Listed entries: Begin

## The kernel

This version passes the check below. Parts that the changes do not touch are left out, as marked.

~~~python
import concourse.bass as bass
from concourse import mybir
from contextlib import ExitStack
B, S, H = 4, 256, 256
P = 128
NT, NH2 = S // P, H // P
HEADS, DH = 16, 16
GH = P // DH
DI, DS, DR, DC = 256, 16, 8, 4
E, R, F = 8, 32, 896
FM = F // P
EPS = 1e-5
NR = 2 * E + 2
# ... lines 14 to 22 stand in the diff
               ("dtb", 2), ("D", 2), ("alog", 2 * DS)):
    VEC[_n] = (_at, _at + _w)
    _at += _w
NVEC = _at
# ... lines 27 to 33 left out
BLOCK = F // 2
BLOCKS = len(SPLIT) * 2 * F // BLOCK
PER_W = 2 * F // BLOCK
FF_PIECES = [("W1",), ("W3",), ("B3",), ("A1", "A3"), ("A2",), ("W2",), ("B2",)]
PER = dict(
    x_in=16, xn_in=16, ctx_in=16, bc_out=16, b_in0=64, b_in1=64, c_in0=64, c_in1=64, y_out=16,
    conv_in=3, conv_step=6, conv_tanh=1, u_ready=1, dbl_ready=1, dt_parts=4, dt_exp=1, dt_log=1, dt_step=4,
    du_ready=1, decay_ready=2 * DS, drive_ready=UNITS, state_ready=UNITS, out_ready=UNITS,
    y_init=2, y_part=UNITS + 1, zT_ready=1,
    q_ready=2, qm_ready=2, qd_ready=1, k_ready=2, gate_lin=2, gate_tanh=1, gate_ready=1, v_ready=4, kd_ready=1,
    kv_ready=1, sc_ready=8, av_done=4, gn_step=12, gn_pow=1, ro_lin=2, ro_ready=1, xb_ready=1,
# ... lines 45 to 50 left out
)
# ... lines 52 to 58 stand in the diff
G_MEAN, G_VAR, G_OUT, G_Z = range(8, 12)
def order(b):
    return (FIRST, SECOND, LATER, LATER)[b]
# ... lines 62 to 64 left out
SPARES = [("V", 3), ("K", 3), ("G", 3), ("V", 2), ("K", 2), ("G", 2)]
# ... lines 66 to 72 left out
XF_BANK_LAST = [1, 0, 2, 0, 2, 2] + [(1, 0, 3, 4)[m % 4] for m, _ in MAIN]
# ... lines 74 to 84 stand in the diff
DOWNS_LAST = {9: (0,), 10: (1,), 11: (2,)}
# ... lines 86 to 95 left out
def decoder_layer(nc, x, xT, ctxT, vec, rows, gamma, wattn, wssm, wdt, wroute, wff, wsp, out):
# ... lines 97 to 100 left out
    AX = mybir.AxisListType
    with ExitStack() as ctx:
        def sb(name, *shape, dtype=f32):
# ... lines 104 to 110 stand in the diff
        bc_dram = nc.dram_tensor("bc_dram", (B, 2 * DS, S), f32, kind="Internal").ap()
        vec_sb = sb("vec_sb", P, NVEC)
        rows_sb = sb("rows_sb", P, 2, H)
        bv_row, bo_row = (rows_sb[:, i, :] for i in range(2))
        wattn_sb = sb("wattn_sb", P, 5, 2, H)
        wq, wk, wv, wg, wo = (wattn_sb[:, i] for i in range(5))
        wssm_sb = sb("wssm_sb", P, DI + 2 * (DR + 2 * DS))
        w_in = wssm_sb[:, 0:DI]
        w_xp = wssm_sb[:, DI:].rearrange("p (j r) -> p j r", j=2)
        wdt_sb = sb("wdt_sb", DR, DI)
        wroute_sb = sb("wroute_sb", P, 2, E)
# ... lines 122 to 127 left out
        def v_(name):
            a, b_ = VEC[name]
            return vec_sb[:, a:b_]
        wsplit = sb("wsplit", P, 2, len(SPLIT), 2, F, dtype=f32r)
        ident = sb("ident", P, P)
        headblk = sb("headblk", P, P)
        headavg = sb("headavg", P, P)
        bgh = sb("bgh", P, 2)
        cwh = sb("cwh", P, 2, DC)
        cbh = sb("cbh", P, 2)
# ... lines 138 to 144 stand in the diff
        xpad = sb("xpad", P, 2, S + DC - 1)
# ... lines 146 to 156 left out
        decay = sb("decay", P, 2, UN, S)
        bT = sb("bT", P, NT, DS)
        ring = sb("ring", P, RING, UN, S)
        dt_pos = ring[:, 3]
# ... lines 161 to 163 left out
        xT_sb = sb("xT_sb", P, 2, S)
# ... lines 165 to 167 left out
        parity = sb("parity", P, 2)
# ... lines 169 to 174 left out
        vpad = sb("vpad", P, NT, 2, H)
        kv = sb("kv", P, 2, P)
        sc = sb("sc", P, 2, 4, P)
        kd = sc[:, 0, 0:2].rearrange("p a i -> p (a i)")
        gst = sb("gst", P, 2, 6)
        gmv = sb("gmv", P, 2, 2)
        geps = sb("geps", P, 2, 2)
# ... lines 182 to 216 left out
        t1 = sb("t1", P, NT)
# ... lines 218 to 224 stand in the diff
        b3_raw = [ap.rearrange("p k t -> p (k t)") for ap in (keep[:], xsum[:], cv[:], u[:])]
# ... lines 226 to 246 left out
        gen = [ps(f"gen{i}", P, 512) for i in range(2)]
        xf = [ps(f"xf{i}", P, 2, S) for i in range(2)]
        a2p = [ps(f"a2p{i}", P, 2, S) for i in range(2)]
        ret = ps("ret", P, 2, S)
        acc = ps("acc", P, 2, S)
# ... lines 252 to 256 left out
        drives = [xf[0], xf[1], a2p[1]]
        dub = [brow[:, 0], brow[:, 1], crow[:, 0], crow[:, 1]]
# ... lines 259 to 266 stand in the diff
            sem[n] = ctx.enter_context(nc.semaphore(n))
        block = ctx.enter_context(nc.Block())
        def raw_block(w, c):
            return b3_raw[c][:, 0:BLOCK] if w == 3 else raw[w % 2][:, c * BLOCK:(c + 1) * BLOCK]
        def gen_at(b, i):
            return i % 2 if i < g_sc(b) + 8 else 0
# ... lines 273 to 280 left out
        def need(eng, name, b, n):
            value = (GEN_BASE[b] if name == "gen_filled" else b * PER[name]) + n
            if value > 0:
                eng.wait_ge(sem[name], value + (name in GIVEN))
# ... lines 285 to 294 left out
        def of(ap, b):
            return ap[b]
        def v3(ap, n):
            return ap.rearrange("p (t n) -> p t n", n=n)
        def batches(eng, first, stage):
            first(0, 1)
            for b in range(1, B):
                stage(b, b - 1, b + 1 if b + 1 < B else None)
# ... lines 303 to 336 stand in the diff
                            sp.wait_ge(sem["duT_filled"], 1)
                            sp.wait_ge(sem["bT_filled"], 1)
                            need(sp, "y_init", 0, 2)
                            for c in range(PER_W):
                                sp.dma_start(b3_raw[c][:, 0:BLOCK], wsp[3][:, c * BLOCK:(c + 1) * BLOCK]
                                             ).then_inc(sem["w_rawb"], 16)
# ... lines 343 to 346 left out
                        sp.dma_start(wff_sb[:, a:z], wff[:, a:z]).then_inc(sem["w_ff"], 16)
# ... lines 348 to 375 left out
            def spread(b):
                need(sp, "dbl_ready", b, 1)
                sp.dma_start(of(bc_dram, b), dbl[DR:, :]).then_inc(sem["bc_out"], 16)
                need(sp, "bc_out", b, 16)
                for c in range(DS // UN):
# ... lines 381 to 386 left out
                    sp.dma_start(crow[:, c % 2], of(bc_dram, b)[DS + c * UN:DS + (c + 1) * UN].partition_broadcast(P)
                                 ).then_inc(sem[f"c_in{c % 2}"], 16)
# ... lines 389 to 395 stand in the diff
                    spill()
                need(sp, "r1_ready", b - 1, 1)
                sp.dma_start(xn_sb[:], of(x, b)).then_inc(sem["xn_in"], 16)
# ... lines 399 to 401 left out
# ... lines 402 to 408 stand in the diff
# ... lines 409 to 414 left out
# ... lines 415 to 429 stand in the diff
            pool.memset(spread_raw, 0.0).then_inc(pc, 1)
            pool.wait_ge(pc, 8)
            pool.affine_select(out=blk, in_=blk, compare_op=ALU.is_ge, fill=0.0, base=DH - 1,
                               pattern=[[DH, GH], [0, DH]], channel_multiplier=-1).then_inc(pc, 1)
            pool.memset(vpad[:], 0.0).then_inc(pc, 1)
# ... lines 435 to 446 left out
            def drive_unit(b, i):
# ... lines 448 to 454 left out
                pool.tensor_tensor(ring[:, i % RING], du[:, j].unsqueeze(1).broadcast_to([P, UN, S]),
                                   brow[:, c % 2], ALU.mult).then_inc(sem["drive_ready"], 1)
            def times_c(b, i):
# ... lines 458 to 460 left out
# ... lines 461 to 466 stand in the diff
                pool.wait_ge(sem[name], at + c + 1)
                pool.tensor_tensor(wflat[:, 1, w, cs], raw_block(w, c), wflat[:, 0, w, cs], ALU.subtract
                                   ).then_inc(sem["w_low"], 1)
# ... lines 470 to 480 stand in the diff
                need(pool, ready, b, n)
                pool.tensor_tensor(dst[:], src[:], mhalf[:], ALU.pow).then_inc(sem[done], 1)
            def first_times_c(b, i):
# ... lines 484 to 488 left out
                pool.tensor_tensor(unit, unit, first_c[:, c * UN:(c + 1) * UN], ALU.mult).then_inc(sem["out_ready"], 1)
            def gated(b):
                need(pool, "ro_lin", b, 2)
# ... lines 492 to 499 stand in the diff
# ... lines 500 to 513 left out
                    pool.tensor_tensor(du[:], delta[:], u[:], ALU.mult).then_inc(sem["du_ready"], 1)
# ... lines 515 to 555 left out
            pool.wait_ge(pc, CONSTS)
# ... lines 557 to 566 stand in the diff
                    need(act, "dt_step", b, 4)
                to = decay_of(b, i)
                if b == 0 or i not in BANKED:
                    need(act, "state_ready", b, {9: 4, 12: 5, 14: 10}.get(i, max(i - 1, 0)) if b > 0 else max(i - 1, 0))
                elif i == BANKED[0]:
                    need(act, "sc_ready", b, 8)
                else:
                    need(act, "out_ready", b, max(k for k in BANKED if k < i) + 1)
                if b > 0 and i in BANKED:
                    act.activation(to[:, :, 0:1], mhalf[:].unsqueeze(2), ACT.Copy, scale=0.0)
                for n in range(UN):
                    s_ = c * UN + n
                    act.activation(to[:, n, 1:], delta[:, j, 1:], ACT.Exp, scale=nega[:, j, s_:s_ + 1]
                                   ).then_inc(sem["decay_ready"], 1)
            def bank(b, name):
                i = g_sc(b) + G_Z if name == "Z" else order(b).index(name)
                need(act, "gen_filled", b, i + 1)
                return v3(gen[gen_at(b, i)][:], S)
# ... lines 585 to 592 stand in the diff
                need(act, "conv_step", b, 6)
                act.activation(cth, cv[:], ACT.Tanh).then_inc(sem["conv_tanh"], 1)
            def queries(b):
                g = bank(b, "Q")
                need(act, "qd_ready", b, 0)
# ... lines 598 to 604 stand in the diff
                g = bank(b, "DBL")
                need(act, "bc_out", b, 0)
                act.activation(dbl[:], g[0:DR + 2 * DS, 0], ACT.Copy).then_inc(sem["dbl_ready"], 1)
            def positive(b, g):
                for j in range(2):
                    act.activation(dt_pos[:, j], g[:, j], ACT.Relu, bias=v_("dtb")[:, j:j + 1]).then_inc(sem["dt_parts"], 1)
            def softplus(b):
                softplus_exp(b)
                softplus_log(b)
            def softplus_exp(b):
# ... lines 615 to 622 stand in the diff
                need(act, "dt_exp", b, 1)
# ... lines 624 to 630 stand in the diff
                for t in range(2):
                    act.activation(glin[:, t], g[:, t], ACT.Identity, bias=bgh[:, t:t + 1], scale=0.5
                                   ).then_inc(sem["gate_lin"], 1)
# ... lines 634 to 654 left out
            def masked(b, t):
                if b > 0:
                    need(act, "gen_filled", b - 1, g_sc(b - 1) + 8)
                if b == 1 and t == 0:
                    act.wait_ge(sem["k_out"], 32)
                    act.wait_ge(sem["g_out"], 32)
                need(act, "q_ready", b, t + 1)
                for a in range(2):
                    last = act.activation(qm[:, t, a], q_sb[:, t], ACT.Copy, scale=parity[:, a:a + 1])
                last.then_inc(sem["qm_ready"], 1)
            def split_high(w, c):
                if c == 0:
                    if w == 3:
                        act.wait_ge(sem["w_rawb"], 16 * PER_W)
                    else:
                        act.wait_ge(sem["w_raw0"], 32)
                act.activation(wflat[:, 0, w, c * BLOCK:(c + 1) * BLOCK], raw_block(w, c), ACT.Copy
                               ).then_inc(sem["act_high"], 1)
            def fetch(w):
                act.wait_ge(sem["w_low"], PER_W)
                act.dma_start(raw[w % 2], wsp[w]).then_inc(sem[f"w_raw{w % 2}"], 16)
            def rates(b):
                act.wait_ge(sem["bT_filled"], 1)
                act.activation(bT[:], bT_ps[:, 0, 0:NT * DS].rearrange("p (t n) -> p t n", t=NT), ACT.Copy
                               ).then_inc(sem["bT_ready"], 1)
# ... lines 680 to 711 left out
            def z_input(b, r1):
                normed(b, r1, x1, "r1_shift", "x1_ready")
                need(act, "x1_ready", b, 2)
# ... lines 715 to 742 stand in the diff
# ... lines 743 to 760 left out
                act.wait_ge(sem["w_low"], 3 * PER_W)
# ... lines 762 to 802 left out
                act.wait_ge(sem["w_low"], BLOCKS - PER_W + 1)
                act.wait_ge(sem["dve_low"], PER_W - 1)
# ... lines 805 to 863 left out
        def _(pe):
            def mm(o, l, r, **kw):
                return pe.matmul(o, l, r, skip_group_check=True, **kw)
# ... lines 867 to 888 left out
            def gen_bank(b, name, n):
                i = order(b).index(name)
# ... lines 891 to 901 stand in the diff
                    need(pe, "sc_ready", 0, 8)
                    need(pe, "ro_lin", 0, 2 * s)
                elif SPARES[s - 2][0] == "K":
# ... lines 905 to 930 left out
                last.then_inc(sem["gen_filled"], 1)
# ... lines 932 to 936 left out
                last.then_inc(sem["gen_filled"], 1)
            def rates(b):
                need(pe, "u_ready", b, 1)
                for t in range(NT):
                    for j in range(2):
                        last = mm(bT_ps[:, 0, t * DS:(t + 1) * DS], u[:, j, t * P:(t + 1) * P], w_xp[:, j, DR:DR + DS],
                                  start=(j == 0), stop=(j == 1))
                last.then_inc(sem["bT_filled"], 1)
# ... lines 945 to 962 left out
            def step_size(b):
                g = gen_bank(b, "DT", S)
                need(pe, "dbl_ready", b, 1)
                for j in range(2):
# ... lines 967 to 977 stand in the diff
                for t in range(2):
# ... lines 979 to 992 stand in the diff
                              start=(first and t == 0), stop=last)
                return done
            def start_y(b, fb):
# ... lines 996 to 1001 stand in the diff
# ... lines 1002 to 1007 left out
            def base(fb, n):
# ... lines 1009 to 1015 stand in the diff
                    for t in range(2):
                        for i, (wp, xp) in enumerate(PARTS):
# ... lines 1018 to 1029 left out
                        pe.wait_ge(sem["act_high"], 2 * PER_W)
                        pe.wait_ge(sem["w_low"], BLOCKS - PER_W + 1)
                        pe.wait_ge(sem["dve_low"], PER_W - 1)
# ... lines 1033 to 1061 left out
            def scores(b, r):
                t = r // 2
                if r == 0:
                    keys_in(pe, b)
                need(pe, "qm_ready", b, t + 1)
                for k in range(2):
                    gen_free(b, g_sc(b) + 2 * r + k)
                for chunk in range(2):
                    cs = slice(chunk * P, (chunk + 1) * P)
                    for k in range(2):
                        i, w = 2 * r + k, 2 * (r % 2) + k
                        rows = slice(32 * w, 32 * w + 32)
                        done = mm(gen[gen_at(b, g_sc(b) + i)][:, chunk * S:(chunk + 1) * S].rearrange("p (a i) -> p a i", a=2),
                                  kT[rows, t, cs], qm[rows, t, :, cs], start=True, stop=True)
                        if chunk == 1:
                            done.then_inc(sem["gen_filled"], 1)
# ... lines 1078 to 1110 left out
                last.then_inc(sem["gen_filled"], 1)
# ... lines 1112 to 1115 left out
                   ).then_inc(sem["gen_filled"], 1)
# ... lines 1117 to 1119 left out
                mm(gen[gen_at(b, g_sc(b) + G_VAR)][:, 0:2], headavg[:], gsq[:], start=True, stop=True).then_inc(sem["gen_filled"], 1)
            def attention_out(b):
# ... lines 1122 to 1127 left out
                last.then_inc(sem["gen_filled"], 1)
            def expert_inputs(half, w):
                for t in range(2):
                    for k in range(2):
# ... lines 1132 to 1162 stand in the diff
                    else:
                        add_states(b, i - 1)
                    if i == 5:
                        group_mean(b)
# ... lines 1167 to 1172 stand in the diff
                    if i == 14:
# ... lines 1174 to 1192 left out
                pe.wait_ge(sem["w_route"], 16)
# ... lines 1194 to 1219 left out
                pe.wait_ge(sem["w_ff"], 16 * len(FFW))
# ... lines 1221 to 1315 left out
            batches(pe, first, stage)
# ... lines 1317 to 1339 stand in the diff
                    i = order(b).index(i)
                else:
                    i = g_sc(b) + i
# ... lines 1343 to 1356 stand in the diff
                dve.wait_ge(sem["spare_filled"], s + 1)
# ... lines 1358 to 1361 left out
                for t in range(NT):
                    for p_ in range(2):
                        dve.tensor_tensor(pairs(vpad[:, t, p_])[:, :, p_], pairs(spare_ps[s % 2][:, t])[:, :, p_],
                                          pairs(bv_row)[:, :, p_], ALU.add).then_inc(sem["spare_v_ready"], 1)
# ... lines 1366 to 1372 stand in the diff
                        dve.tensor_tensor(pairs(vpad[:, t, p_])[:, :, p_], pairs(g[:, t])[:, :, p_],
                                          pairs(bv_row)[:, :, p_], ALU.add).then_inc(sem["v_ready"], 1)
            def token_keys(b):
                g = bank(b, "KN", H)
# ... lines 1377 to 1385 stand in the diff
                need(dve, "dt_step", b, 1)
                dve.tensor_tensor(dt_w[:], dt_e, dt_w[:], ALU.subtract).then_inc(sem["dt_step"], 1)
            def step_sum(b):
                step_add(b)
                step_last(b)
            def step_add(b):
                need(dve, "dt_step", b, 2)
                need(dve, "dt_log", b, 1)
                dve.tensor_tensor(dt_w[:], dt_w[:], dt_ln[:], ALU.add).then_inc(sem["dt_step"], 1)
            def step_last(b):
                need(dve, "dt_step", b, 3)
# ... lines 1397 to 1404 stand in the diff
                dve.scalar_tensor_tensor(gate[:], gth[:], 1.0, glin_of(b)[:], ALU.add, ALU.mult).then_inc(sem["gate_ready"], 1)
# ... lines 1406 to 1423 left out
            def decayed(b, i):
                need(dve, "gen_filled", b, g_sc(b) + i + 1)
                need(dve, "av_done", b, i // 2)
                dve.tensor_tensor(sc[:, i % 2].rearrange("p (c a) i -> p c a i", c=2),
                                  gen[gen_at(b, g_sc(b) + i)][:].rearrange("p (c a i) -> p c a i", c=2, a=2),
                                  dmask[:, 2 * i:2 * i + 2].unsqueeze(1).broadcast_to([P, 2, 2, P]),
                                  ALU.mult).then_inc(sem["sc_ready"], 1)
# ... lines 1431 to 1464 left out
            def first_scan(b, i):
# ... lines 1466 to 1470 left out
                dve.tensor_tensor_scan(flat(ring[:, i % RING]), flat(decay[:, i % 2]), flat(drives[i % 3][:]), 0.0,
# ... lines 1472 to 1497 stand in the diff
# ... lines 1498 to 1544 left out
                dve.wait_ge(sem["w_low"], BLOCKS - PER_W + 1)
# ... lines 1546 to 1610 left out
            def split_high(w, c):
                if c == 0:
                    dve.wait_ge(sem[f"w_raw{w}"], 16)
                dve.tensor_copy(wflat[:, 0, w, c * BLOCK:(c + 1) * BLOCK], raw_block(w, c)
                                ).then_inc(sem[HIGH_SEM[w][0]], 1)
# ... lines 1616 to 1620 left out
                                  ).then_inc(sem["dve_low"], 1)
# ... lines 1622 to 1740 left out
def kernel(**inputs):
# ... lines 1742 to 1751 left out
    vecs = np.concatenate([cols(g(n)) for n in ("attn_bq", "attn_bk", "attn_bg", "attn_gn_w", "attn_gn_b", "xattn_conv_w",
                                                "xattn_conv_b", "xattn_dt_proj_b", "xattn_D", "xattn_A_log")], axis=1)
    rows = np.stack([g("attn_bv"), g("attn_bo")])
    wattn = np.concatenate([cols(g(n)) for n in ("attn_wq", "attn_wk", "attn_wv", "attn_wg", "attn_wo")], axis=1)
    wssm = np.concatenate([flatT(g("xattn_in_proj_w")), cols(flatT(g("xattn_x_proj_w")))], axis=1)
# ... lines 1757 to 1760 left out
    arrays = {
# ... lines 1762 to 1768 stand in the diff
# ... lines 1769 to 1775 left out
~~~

Listed entries: End

> [What this task involves] Every line above that holds the word "brow" is to be found and copied.

> [The answer]
        dub = [brow[:, 0], brow[:, 1], crow[:, 0], crow[:, 1]]
                                   brow[:, c % 2], ALU.mult).then_inc(sem["drive_ready"], 1)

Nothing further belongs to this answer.